Lee Soyoun, Yang Jie, Huang Jiayu, Chen Hao, Hou Wei, Wu Song
Department of Pediatric Oncology and the Linde Program in Cancer Chemical Biology, Dana-Farber Cancer Institute, Harvard Medical School, Boston, Massachusetts, USA.
Department of Public Health and General Medicine, School of Integrated Traditional and Western Medicine, Anhui University of Chinese Medicine , Hefei, China.
Brief Bioinform. 2017 Mar 1;18(2):195-204. doi: 10.1093/bib/bbw006.
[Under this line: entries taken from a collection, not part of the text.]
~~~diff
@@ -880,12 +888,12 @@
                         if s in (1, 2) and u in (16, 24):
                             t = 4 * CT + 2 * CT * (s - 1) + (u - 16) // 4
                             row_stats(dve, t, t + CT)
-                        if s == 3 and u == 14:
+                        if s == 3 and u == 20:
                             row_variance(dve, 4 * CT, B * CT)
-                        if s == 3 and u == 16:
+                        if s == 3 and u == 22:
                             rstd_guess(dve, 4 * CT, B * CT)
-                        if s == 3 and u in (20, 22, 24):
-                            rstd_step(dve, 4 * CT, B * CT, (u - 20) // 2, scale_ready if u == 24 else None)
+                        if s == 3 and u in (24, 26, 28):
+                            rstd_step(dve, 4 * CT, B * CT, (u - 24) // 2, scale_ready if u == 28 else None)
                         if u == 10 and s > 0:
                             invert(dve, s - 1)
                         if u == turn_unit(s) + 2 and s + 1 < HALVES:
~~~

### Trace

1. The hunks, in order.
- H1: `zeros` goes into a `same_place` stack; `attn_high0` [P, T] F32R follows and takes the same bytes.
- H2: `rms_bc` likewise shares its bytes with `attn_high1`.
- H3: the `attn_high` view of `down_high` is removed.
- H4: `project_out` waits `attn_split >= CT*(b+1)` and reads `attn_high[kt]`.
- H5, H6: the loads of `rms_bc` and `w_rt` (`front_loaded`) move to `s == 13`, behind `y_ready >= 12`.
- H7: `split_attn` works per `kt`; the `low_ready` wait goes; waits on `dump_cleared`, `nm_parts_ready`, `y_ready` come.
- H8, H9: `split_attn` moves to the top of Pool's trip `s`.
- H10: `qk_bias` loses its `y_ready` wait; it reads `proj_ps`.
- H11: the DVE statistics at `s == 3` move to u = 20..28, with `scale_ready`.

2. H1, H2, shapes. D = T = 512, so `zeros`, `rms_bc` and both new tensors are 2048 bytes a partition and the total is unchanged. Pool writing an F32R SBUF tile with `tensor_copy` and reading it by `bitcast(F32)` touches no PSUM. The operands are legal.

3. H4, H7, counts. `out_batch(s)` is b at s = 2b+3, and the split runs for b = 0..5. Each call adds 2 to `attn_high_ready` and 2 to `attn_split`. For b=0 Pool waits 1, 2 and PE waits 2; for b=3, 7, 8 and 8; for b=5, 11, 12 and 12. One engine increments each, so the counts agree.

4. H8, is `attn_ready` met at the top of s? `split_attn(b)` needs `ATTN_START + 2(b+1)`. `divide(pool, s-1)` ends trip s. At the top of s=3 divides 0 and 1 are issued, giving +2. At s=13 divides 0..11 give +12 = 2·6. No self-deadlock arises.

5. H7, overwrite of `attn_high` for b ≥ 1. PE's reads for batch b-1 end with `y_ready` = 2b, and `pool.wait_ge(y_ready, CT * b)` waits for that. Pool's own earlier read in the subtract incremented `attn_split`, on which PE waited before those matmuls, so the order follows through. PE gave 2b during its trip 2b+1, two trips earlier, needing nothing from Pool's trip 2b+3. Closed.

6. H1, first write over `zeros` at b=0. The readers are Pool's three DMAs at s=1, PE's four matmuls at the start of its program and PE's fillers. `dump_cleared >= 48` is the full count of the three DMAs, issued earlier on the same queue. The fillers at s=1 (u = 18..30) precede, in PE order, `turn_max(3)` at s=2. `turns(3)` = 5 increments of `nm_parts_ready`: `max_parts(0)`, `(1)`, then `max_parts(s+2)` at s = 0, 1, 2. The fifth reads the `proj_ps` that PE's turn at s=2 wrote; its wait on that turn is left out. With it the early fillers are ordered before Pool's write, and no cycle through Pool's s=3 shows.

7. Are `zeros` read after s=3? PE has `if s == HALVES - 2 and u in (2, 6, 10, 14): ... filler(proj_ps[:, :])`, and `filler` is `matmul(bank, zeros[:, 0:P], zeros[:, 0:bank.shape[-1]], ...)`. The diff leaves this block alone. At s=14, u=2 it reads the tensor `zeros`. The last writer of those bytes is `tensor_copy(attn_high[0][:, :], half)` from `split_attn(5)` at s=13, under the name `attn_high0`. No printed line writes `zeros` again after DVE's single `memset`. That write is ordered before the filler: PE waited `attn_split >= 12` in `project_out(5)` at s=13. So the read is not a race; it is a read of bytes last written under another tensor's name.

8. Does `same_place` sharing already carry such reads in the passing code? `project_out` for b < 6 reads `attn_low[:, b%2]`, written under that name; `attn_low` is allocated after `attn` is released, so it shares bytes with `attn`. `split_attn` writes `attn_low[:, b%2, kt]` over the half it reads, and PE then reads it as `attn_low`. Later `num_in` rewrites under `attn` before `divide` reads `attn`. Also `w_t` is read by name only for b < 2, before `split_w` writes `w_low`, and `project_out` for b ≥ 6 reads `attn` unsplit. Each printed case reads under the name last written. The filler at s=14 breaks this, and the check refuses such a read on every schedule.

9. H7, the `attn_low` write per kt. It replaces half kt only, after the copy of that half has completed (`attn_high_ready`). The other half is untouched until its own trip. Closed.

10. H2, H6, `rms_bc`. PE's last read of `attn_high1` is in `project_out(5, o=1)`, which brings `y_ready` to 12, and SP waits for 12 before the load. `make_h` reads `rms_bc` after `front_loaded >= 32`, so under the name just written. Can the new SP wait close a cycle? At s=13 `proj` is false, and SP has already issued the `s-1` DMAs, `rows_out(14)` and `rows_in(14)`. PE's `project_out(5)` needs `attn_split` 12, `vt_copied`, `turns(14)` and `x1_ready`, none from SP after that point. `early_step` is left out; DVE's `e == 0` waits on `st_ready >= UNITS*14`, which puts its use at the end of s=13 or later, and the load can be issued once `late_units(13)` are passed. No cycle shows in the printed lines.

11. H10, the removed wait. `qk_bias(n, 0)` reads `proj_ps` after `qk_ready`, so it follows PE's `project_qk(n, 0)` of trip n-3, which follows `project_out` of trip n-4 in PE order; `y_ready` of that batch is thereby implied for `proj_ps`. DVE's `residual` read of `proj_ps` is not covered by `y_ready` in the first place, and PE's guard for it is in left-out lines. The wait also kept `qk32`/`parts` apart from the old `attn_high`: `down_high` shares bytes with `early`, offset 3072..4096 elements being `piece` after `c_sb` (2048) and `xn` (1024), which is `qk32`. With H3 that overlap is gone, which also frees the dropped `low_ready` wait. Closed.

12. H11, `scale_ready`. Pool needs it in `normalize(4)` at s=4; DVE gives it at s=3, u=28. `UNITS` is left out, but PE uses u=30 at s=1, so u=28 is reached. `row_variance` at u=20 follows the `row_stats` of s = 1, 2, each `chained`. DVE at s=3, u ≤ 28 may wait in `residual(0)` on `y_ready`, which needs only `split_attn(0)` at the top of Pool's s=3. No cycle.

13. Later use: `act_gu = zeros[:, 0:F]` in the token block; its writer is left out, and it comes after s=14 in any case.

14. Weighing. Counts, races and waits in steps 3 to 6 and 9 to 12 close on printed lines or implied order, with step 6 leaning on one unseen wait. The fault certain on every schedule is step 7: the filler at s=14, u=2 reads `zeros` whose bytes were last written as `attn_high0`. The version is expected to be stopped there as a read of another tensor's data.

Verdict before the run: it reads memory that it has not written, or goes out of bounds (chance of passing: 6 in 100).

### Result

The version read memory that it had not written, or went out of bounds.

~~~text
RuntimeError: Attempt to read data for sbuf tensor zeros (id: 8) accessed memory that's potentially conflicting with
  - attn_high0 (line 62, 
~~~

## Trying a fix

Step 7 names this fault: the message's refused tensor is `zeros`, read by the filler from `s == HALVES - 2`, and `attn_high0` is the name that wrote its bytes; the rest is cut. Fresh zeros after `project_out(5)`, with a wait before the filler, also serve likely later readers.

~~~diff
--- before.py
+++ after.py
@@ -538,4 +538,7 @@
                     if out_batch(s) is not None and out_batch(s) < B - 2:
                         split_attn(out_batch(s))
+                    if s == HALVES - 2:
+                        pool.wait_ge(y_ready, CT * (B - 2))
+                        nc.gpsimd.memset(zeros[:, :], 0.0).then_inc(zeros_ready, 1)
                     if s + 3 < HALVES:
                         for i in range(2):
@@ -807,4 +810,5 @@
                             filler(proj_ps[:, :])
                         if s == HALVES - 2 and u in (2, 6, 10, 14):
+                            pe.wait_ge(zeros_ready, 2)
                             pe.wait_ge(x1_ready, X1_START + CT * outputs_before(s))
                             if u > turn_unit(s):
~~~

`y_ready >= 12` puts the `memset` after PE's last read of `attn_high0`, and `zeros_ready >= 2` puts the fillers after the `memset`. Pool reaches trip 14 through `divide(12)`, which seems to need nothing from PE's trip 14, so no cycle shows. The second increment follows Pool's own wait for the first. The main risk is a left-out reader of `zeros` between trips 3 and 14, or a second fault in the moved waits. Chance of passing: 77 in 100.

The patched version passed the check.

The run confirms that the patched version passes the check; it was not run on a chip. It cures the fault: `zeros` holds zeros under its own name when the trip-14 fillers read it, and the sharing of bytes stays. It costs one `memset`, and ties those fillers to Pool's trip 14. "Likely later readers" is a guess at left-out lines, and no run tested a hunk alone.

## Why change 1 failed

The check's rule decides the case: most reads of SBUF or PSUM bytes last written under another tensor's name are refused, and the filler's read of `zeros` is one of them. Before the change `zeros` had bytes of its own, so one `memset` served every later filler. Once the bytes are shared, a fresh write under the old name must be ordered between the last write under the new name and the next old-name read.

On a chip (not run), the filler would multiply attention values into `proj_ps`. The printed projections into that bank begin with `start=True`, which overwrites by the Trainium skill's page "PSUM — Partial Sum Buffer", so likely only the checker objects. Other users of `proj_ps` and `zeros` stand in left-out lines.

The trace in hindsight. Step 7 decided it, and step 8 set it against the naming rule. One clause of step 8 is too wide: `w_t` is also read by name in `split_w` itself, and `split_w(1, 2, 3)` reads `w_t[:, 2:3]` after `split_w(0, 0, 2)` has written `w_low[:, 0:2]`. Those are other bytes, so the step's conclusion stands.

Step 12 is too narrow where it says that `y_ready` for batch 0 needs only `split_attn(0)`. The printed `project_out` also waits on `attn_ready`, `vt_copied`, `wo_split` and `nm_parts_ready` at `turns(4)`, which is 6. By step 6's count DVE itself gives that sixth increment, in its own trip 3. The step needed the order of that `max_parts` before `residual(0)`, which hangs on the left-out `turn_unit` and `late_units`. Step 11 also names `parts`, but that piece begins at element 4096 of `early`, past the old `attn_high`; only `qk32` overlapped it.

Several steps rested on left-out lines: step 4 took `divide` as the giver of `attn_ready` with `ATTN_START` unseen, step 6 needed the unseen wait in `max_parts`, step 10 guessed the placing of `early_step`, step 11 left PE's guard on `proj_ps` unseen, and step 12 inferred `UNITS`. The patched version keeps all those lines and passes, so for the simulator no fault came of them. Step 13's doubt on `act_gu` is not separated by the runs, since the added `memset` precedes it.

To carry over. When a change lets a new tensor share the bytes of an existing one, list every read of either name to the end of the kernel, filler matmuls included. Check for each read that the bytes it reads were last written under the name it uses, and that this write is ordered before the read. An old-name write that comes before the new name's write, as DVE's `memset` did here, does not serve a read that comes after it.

Single nucleotide polymorphisms (SNPs), the most common genetic markers in genome-wide association studies, are usually in linkage disequilibrium (LD) with each other within a small genomic region. Both single- and two-marker-based LD mapping methods have been developed by taking advantage of the LD structures. In this study, a more general LD mapping framework with an arbitrary number of markers has been developed to further improve LD mapping and its detection power. This method is referred as multi-marker linkage disequilibrium mapping (mmLD). For the parameter estimation, we implemented a two-phase estimation procedure: first, haplotype frequencies were estimated for known markers; then, haplotype frequencies were updated to include the unknown quantitative trait loci based on estimates from the first step. For the hypothesis testing, we proposed a novel sequential likelihood ratio test procedure, which iteratively removed haplotypes with zero frequency and subsequently determined the proper degree of freedom. To compare the proposed mmLD method with other existing mapping methods, e.g. the adjusted single-marker LD mapping and the SKAT_C, we performed extensive simulations under various scenarios. The simulation results demonstrated that the mmLD has the same or higher power than the existing methods, while maintaining the correct type I errors. We further applied the mmLD to a public data set, 'GAW17', to investigate its applicability. The result showed the good performance of mmLD. We concluded that this improved mmLD method will be useful for future genome-wide association studies and genetic association analyses.
单核苷酸多态性(SNPs)是全基因组关联研究中最常见的遗传标记,通常在一个小的基因组区域内彼此处于连锁不平衡(LD)状态。利用LD结构,已经开发了基于单标记和双标记的LD作图方法。在本研究中,开发了一个更通用的具有任意数量标记的LD作图框架,以进一步改进LD作图及其检测能力。该方法被称为多标记连锁不平衡作图(mmLD)。对于参数估计,我们实施了一个两阶段估计程序:首先,估计已知标记的单倍型频率;然后,根据第一步的估计结果更新单倍型频率,以纳入未知的数量性状位点。对于假设检验,我们提出了一种新颖的序贯似然比检验程序,该程序迭代地去除零频率的单倍型,随后确定适当的自由度。为了将所提出的mmLD方法与其他现有作图方法(例如调整后的单标记LD作图和SKAT_C)进行比较,我们在各种情况下进行了广泛的模拟。模拟结果表明,mmLD与现有方法具有相同或更高的检验效能,同时保持正确的I型错误率。我们进一步将mmLD应用于一个公共数据集“GAW17”,以研究其适用性。结果显示mmLD具有良好的性能。我们得出结论,这种改进的mmLD方法将对未来的全基因组关联研究和遗传关联分析有用。